It turns out 例の (rather than 例 in isolation) means “the usual”. 調子 here is likely “manner; way”.
So this is more like “She asked again in her usual manner” (referring to the fact that なんていったんだい seems to be something of a catchphrase for ピコットばあさん).
Slight typo here: it’s さあ、朝飯がさめちまいますよ。 It’s the verb さめる, “to get cold”, followed by John’s interesting take on てしまう. So this is something like “hey, breakfast is getting cold, you know”.
ごらんのように as a phrase in itself means “as you can see”. I recommend the vocab sheet
I don’t have time right now to look at the rest in detail, except to say that in the last sentence she definitely swallowed some bread, not a pen
Well つける can mean “to attach”, which is kind of what you are doing when you name something. And the jisho entry for つく explicitly mentions being given a name, so it’s reasonable to extrapolate that out to つける for a transitive version.
This translation does sound right, but I don’t know how else to translate it? Help, anyone? Isn’t “しめして” she pointed at one part of the book mountain and hurriedly there [did what?]
Edit: 飲み込もうとしていたらしく (p62)
What in the… gulp down [volitional] + try + if (tara) + rashii [conjunction version]? She seemed to try to gulp it down? Though that doesn’t take the tara into account.

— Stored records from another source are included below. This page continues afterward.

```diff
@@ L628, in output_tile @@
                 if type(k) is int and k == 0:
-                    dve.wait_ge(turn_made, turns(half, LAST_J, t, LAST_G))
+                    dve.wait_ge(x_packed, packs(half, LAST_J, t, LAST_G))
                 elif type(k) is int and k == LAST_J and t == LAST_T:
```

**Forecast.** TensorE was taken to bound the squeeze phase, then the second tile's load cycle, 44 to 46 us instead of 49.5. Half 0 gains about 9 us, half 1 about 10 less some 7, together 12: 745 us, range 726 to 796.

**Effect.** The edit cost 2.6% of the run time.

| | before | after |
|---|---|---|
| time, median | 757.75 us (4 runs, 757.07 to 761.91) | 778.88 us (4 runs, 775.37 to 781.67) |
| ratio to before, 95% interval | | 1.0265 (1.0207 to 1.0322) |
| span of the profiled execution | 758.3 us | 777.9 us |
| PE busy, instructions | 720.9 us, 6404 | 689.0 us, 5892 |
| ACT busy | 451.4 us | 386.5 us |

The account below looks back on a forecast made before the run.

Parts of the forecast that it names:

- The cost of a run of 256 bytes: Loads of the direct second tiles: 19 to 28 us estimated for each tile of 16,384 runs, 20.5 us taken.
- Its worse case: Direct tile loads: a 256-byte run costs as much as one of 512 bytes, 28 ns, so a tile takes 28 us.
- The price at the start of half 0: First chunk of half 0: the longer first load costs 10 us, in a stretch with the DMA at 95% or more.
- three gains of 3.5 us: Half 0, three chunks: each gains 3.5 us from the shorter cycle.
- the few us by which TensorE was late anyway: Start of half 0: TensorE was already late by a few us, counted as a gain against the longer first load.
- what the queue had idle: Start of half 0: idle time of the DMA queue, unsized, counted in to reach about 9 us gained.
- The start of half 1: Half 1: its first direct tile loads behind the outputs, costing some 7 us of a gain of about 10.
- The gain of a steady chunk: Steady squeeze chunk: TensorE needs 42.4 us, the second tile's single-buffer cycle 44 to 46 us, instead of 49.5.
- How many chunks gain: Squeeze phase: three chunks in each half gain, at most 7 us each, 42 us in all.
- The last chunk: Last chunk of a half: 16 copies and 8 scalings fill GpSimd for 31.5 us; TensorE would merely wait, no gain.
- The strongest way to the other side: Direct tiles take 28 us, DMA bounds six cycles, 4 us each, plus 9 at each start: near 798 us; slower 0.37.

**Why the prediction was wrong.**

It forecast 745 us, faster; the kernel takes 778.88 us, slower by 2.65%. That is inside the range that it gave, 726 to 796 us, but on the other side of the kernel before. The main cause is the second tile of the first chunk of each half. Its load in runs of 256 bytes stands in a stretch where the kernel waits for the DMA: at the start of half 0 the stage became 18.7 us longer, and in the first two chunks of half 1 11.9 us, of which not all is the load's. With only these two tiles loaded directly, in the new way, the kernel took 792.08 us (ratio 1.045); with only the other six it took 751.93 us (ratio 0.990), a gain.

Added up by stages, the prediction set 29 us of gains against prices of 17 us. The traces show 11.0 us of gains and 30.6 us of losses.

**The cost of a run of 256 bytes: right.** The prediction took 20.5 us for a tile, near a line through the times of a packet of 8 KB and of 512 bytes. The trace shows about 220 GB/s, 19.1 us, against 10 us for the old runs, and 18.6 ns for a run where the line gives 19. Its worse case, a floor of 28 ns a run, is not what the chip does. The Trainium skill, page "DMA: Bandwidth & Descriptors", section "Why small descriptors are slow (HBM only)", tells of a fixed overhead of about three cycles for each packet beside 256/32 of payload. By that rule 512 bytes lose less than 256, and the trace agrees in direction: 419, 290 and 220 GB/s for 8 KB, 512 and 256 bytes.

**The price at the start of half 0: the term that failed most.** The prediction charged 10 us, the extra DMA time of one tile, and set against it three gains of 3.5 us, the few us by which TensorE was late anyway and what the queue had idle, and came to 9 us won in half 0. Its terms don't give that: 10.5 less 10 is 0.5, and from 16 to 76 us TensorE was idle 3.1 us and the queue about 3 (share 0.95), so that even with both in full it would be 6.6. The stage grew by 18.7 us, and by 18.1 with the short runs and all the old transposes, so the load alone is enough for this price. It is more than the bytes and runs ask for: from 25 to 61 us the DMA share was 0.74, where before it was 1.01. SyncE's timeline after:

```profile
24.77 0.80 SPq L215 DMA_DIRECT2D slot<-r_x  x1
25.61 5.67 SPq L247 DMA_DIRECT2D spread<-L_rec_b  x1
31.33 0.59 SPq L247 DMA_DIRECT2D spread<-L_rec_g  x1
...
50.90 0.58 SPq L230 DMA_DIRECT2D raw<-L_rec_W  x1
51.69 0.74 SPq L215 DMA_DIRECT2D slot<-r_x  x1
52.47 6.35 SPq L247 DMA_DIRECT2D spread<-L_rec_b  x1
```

I thought it was していた, followed by らしい - you’ve doubled up the ら in both your たら and your らしい. So it’s the [volitional + とする] construction meaning “try to”, as you deduced, but it’s just in past continuous form. And then stick a らしい on the end.
And I agree that’s she’s pointing with the pen in the previous sentence you quoted.
Edit: line 199 in the spreadsheet says “scientific” for the word 科学的, but the word I’m seeing in the book is 化学的 – “chemical” – according to jisho, though a verified Google translation says “scientific”… I changed it to “化学的 – scientific; chemical”
Edit 2: ここにきて、かわってるなって思いました。
Another thing I don’t get: is it ない?なる?Her ordering herself not to think of it as weird?
lol! still interesting… I’m finally back in the book…still in ch2 but I haven’t given up…I’ll have to edit this later but looked at the English book …there are 7 on the cover and inside there are 6 …amusing!